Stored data
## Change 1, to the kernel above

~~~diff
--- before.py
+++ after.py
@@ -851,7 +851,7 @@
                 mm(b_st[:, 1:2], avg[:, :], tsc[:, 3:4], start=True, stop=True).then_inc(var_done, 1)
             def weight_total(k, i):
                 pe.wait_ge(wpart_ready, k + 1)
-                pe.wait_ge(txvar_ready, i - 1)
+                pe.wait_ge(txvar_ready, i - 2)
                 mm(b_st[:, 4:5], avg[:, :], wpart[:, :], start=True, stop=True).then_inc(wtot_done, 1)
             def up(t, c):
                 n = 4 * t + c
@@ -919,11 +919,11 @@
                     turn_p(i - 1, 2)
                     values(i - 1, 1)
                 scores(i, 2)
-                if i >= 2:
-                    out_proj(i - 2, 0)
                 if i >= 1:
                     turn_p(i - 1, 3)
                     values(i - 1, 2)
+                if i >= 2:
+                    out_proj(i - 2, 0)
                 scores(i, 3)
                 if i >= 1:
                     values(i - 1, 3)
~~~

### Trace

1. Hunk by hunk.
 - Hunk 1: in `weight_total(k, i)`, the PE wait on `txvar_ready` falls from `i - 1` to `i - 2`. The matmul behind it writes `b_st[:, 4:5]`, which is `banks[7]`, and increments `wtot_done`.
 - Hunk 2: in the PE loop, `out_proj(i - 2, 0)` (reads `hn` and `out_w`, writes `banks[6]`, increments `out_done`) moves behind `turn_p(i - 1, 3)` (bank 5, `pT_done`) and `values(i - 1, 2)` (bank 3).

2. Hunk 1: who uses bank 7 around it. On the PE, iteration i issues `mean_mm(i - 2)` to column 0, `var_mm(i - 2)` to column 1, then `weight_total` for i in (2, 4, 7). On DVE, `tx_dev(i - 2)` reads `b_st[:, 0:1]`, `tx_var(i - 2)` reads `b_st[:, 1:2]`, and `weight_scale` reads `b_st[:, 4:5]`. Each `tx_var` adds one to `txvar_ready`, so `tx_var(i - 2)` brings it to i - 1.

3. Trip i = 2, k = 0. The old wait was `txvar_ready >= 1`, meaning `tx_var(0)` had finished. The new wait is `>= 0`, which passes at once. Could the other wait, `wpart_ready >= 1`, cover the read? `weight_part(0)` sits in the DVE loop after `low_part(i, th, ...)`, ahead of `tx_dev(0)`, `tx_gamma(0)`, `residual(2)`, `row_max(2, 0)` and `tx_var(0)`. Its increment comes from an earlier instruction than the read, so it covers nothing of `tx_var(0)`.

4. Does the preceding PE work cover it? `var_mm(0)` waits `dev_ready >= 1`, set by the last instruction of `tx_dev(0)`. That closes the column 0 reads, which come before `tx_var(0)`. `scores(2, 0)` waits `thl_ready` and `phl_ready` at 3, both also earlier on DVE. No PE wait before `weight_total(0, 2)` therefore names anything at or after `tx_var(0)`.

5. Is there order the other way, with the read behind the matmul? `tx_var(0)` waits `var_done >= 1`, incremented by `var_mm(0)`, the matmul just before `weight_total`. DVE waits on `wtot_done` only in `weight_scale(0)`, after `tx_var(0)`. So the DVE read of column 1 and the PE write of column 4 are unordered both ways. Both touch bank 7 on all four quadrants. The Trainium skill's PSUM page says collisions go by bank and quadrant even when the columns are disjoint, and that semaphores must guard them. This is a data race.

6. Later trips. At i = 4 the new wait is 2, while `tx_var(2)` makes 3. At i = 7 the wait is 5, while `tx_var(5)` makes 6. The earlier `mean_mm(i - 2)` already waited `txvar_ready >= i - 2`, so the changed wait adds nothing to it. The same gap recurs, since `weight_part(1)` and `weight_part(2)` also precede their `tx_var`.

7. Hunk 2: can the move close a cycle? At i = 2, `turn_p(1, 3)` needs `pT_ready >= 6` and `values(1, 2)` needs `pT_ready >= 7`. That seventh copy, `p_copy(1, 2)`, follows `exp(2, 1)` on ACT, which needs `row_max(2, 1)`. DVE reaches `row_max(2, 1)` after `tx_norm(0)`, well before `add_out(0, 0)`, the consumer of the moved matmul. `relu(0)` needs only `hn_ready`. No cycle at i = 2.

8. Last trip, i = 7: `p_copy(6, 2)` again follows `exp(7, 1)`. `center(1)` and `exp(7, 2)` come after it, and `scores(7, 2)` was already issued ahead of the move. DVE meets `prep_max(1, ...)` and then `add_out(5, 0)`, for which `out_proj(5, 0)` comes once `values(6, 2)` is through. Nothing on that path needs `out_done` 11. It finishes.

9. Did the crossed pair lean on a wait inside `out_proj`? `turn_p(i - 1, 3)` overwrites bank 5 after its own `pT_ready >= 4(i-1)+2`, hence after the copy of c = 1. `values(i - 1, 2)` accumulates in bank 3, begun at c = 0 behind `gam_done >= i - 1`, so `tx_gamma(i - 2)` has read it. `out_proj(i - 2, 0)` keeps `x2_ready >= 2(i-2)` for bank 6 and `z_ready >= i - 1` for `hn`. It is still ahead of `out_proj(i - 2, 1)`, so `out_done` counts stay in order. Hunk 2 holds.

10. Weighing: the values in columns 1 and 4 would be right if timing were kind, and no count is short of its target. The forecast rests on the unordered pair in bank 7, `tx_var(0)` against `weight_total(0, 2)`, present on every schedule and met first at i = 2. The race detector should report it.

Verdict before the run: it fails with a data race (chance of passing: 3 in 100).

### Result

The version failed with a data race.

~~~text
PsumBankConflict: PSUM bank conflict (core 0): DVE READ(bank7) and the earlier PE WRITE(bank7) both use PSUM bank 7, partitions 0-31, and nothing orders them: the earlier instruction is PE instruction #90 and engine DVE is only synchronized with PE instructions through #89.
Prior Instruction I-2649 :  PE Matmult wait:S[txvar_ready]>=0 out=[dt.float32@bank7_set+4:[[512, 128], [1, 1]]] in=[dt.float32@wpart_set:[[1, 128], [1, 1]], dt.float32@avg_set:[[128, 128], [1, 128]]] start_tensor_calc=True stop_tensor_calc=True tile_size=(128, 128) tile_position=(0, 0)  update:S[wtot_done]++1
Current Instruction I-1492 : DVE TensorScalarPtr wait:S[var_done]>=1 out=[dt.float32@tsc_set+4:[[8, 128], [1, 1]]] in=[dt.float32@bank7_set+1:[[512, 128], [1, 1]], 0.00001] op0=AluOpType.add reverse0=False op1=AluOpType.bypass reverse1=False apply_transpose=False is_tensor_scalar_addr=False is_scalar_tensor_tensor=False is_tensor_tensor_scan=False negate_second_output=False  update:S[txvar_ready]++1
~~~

What the exercise asks. Lines to set down from above: the line with "pe.wait_ge(txvar_ready, i - 2)", the line with "1. Hunk by hunk.", and every line between, each exactly as written.

Exercise result.
+                pe.wait_ge(txvar_ready, i - 2)
                 mm(b_st[:, 4:5], avg[:, :], wpart[:, :], start=True, stop=True).then_inc(wtot_done, 1)
             def up(t, c):
                 n = 4 * t + c
@@ -919,11 +919,11 @@
                     turn_p(i - 1, 2)
                     values(i - 1, 1)
                 scores(i, 2)
-                if i >= 2:
-                    out_proj(i - 2, 0)
                 if i >= 1:
                     turn_p(i - 1, 3)
                     values(i - 1, 2)
+                if i >= 2:
+                    out_proj(i - 2, 0)
                 scores(i, 3)
                 if i >= 1:
                     values(i - 1, 3)
~~~

### Trace

1. Hunk by hunk.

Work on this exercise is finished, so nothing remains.